Terdakwa dugaan kasus tagihan fiktif pelayanan pelabuhan PLTU Batang, Rosi Yunita menolak dakwaan jaksa penuntut umum. Hal itu disampaikannya saat sidang eksepsi di Pengadilan Negeri Kelas I B Pekalongan.


Humas PN Pekalongan, Fatria Gunawan mengatakan inti eksepsi adalah menganggap PN tidak berwenang menangani sidang.

"Terdakwa minta PN tidak berwenang terkait kompetensi relatif.  Menurut terdakwa dan penasihat hukumnya ini kewenangan PN Batang," katanya, Selasa (20/9).

Pihak terdakwa berpendapat locus atau tempat kejadian perkara di Kabupaten Batang karena pelabuhan di lokasi tersebut. 

Lalu, surat dakwaan yang tidak sah. Menurut terdakwa serta kuasa hukum karena tidak diberi tanggal dan ditandatangani penuntut umum.

"Kemudian obsecure libel atau kabur tidak jelas, tidak cermat," tuturnya.

Jaksa penuntut umum (JPU) dari Kejaksaan Negeri (Kejari) Kota Pekalongan, Diah Purnamaningsih SH mendakwa 

Rosi bersalah dalam tuduhan itu. Rosi didakwa membuat tagihan fiktif ke PT Sparta Putra Adhyaksa (SPA).

"Sementara, PT Sparta Putra Adhyaksa (SPA) merasa tidak mendapat pelayanan. Akibatnya, PT Sparta Putra Adhyaksa (SPA) mengalami kerugian hingga sekitar Rp260 juta," katanya dalam sidang, Selasa (13/9).

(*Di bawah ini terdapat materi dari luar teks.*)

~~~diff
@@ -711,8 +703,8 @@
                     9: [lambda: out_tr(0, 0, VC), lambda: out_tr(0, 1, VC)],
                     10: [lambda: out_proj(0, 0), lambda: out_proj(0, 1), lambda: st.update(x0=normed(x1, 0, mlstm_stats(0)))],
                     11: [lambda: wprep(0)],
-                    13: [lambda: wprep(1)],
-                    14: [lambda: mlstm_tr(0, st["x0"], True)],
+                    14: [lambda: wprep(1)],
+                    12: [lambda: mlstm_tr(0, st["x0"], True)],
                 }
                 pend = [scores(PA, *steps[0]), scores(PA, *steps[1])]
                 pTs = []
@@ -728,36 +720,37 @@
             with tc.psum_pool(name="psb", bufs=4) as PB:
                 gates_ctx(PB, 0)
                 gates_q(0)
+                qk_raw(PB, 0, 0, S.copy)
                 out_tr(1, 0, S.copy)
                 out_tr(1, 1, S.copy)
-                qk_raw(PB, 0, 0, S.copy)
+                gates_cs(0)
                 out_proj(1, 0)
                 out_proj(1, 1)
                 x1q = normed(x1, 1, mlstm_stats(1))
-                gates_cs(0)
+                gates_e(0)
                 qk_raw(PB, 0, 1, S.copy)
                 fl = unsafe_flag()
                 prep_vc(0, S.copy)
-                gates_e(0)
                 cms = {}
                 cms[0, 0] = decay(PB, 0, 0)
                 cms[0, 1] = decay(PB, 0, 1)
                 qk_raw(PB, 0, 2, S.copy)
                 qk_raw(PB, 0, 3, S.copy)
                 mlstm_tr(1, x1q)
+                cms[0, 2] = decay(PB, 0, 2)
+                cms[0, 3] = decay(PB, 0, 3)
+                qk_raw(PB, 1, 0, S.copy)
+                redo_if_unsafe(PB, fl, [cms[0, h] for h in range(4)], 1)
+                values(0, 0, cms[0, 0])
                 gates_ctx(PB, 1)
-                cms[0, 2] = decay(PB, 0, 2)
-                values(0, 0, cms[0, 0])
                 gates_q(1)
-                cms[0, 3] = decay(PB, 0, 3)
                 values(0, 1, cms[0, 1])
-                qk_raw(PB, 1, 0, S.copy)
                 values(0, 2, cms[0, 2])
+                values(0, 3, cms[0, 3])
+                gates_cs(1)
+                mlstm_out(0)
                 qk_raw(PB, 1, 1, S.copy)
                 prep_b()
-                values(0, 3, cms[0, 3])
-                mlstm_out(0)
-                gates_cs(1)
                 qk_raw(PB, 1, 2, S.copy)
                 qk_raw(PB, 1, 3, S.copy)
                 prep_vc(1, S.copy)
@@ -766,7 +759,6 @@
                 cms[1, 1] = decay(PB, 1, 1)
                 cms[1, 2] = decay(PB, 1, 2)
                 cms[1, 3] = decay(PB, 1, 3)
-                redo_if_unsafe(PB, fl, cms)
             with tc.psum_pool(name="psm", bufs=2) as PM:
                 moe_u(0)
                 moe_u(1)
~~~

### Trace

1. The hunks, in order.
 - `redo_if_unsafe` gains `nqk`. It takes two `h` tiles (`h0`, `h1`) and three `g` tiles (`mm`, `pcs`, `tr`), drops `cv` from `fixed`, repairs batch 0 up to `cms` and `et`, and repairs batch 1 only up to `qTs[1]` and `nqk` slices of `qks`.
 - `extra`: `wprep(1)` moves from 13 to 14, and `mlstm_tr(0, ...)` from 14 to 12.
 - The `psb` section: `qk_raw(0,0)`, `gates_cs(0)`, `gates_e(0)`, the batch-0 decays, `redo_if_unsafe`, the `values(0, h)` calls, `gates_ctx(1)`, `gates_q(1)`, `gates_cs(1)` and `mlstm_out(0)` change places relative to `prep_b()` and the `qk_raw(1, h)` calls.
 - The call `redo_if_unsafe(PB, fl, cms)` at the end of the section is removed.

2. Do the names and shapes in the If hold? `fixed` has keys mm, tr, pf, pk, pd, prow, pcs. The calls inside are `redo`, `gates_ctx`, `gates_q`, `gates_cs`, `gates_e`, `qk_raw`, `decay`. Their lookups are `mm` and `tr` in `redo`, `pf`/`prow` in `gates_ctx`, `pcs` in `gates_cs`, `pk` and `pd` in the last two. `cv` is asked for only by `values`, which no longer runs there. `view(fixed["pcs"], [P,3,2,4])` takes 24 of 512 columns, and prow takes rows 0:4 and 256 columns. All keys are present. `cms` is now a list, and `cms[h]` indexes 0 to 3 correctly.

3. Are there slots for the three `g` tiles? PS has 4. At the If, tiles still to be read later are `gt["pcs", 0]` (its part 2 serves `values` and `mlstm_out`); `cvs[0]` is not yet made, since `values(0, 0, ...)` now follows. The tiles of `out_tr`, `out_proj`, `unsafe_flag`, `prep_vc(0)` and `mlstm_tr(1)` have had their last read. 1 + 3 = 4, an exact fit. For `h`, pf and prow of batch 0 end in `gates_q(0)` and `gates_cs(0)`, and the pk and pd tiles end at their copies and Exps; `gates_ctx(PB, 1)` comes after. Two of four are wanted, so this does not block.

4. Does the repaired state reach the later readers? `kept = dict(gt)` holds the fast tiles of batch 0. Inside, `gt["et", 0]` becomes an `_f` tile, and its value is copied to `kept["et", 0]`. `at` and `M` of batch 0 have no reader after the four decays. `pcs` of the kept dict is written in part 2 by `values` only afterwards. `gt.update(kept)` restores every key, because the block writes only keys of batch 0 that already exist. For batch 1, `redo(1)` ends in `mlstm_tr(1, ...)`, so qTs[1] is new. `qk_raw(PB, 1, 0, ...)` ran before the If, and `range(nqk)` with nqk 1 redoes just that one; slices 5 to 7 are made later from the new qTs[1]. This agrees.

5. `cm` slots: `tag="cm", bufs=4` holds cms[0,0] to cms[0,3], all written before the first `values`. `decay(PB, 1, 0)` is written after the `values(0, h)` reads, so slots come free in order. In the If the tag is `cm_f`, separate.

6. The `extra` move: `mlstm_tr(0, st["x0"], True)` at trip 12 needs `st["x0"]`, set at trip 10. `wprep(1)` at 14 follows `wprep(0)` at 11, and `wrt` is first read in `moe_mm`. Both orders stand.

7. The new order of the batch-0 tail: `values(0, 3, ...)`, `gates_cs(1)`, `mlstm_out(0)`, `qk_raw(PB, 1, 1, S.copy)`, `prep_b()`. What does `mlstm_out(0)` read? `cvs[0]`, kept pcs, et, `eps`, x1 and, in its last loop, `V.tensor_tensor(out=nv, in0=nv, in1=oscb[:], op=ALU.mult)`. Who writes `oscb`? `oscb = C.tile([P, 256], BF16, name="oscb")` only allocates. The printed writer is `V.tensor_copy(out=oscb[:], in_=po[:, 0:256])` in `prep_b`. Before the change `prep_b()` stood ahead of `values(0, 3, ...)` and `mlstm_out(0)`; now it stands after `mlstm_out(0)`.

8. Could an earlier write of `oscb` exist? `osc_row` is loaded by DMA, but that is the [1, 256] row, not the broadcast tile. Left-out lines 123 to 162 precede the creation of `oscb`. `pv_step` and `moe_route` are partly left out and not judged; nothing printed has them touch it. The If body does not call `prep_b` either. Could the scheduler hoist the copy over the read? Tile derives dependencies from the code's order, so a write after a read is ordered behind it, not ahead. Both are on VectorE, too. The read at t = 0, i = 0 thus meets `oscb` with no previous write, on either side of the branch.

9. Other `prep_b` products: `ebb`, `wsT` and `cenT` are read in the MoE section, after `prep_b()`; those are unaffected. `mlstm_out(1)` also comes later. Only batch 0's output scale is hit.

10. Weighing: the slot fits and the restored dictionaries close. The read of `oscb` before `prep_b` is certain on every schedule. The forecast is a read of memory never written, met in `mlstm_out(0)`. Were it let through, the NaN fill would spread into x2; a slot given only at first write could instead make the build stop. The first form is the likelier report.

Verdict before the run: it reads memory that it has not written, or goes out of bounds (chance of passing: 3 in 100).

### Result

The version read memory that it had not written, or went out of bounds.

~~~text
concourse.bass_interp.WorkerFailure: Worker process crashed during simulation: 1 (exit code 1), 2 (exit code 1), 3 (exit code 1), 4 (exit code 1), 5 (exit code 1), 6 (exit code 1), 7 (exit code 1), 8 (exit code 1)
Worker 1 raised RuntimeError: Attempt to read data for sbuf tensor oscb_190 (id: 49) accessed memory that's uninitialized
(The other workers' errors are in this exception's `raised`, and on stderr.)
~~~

Jaksa menggap Rosi melanggar pasal 263 KUHPidana ayat 2 dengan ancaman hukuman maksimal enam tahun. Selain itu juga pada 53 juncto pasal 378 KUHPidana.

Sidang pertama dengan agenda pembacaan dakwaan itu dipimipin majelis hakim Mukhtari, SH MH dan didampingi halim Fatria Gunawan, SH MH dan hakim Budi Setyawan, SH. Sidang berlangsung melalui online.

Terdakwa, Rosi Yunita didampingi dua penasihat hukum yaitu Angga Setiawan, SH dan Suparno, SH. Pihak terdakwa merasa keberatan dengan dakwaan.

Dugaan kasus tagihan bodong atau fiktif senilai ratusan juta rupiah terjadi di pelabuhan khusus di wilayah Pembangkit Listrik Tenaga Uap (PLTU) Batang.